Whilst I take the Chancellor’s announcement of emergency loan facilities as a welcome recognition that much of the QE has to date failed to reach the ‘real economy’, it is also a timely step to stay ahead of the game as the Eurozone enters a new, dangerous phase.

But will it work? The trouble is that most thriving small businesses are battening down the hatches. The global economic outlook is desperately debilitating to business confidence – for solvent businesses the issue around extending credit is less one of supply than of demand. By contrast those struggling businesses eagerly seeking credit will probably still find it difficult to access funds as (for now at least) the Treasury’s new bank loan scheme has not been designed to transfer underlying risk from commercial banks to the public purse. Like all too many government initiatives designed to kick-start borrowing, take-up is likely to be derisory.

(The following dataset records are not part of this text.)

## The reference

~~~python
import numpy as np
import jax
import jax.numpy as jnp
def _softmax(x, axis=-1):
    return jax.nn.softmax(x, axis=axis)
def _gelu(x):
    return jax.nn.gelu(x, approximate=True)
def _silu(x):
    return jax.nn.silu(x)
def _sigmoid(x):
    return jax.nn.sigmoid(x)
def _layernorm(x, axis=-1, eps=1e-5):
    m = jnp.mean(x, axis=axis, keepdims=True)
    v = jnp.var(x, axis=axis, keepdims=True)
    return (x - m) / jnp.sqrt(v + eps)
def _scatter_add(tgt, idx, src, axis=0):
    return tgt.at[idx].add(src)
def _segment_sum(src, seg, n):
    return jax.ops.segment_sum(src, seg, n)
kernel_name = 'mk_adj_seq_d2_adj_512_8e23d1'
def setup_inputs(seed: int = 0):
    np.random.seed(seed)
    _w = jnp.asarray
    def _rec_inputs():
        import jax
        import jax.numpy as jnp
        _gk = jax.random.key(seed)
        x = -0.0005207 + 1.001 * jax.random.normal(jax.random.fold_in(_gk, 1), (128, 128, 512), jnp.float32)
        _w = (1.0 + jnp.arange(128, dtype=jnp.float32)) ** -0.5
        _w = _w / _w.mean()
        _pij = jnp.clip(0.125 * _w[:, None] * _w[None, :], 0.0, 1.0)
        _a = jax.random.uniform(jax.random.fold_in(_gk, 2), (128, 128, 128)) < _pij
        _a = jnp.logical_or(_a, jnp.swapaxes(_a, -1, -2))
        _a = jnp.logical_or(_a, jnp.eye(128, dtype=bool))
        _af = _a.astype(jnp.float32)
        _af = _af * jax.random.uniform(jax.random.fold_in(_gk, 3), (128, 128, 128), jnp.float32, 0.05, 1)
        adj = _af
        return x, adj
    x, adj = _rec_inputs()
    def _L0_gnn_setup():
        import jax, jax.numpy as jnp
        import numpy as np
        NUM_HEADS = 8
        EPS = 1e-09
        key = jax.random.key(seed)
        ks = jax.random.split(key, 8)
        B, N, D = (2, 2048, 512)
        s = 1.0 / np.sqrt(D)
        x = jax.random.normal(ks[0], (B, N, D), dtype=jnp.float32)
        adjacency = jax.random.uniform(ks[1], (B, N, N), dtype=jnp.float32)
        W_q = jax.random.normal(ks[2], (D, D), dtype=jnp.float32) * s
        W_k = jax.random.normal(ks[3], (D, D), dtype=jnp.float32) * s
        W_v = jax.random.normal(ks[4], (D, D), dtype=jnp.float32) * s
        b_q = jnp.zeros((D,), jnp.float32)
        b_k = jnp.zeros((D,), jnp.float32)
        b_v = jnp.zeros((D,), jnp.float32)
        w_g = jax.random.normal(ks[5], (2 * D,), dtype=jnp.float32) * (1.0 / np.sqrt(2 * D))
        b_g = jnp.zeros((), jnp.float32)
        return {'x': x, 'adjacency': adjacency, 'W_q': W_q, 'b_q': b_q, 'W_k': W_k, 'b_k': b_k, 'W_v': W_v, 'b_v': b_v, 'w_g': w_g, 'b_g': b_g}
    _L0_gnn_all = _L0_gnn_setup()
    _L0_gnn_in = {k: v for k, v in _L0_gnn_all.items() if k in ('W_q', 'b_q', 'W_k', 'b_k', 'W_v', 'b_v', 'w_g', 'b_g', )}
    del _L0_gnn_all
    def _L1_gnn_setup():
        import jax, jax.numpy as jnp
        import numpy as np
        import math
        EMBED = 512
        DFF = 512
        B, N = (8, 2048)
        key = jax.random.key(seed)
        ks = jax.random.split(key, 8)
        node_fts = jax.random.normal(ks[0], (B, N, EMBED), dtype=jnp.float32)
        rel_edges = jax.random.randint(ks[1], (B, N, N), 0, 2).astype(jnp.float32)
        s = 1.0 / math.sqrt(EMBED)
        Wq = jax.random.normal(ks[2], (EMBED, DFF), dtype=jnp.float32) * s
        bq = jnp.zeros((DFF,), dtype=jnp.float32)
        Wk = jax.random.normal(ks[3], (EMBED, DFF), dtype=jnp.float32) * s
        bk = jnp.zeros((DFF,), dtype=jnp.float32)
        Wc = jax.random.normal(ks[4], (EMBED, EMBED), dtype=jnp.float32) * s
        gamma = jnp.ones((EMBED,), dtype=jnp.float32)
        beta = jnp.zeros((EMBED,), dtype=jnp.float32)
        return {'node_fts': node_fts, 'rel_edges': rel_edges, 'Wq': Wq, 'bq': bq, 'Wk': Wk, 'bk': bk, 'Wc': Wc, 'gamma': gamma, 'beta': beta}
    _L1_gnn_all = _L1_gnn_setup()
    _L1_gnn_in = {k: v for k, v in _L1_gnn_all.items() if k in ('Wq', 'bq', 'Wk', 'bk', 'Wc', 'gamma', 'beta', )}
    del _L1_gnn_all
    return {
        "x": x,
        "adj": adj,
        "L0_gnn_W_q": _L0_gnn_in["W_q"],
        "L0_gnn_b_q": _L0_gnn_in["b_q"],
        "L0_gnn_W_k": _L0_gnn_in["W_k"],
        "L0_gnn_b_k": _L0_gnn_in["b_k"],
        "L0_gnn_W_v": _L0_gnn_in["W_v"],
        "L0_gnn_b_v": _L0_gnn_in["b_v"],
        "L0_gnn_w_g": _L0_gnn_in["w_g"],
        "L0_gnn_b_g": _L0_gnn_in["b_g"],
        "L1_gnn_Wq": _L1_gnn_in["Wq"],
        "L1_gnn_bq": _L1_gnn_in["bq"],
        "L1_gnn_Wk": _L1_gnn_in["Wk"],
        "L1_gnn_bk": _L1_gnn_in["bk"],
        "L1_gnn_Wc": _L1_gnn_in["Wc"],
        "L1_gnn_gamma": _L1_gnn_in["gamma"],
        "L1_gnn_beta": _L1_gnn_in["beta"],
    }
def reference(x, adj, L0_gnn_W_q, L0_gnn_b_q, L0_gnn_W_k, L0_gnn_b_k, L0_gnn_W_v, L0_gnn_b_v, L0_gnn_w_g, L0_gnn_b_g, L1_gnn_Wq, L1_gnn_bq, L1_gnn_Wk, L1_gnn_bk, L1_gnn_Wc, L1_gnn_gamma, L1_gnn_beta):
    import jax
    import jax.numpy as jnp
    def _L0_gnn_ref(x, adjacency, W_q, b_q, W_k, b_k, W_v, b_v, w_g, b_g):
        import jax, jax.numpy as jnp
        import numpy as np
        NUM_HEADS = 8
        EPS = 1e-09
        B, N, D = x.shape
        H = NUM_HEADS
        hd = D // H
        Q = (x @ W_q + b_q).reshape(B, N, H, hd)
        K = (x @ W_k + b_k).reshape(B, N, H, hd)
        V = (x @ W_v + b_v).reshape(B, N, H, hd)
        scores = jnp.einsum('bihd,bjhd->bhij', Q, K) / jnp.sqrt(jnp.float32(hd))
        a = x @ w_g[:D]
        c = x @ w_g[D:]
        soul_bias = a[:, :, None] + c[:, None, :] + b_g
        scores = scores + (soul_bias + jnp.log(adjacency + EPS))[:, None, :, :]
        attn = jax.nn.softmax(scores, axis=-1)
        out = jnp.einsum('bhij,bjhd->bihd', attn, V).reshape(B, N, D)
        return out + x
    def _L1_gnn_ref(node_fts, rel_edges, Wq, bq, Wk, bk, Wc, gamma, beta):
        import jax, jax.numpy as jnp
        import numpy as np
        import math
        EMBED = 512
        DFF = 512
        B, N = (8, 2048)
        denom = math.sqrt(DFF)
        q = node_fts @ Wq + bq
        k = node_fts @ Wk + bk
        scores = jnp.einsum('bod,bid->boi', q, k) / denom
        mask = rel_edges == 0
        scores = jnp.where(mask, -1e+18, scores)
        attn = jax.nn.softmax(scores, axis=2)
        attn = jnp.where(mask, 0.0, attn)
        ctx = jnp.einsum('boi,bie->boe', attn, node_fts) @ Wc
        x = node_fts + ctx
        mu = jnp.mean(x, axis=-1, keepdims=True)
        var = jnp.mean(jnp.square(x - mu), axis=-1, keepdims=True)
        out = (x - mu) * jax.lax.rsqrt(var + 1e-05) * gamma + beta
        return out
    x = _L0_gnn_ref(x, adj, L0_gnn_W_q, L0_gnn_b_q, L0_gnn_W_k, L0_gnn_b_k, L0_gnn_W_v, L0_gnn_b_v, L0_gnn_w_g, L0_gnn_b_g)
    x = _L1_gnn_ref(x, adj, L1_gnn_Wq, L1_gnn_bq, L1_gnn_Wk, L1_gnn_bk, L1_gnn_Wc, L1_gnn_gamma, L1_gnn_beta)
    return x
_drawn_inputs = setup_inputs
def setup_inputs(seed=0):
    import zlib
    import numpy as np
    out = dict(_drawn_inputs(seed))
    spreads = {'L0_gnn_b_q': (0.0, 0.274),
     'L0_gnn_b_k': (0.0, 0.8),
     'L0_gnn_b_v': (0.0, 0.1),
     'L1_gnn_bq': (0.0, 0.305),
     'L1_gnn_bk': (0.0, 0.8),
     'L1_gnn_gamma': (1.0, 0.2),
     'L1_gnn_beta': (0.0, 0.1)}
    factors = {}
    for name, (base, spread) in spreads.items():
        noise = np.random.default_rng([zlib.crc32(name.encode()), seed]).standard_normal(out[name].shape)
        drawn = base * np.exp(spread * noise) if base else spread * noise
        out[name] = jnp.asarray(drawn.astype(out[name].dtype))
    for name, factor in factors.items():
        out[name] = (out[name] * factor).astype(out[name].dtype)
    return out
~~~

Yet if there is one thing worse than government presuming to pick winners, it is surely the prospect of the Treasury subsidising known loss-making ventures.

This new initiative was unveiled in the week that the coalition restated its intention to implement the Vickers’ review on banking reform, whose centrepiece is the gold-plating of already enhanced capital requirements under Basel 3. One of the causes of the paralysing strategic uncertainty that has enveloped the UK’s big banks is the mixed messages from the Treasury and central Bank alike over the dual requirements to recapitalise (and thereby reduce risks of future taxpayer bailouts) whilst being ready to lend to credit-starved UK Plc as if it were 2007 all over again.

The nagging doubt must remain that in these increasingly desperate economic straits meaningful credit will only flow into the veins of the UK economy if it is underwritten by the Government. I reckon that last week’s announcement was laying the groundwork for whatever eventuality may emerge from the Eurozone in the troubled months and years ahead. In setting out its plan, the Treasury implicitly recognises that we are all but powerless to prevent the consequences of the potentially perilous next phase of global economic events.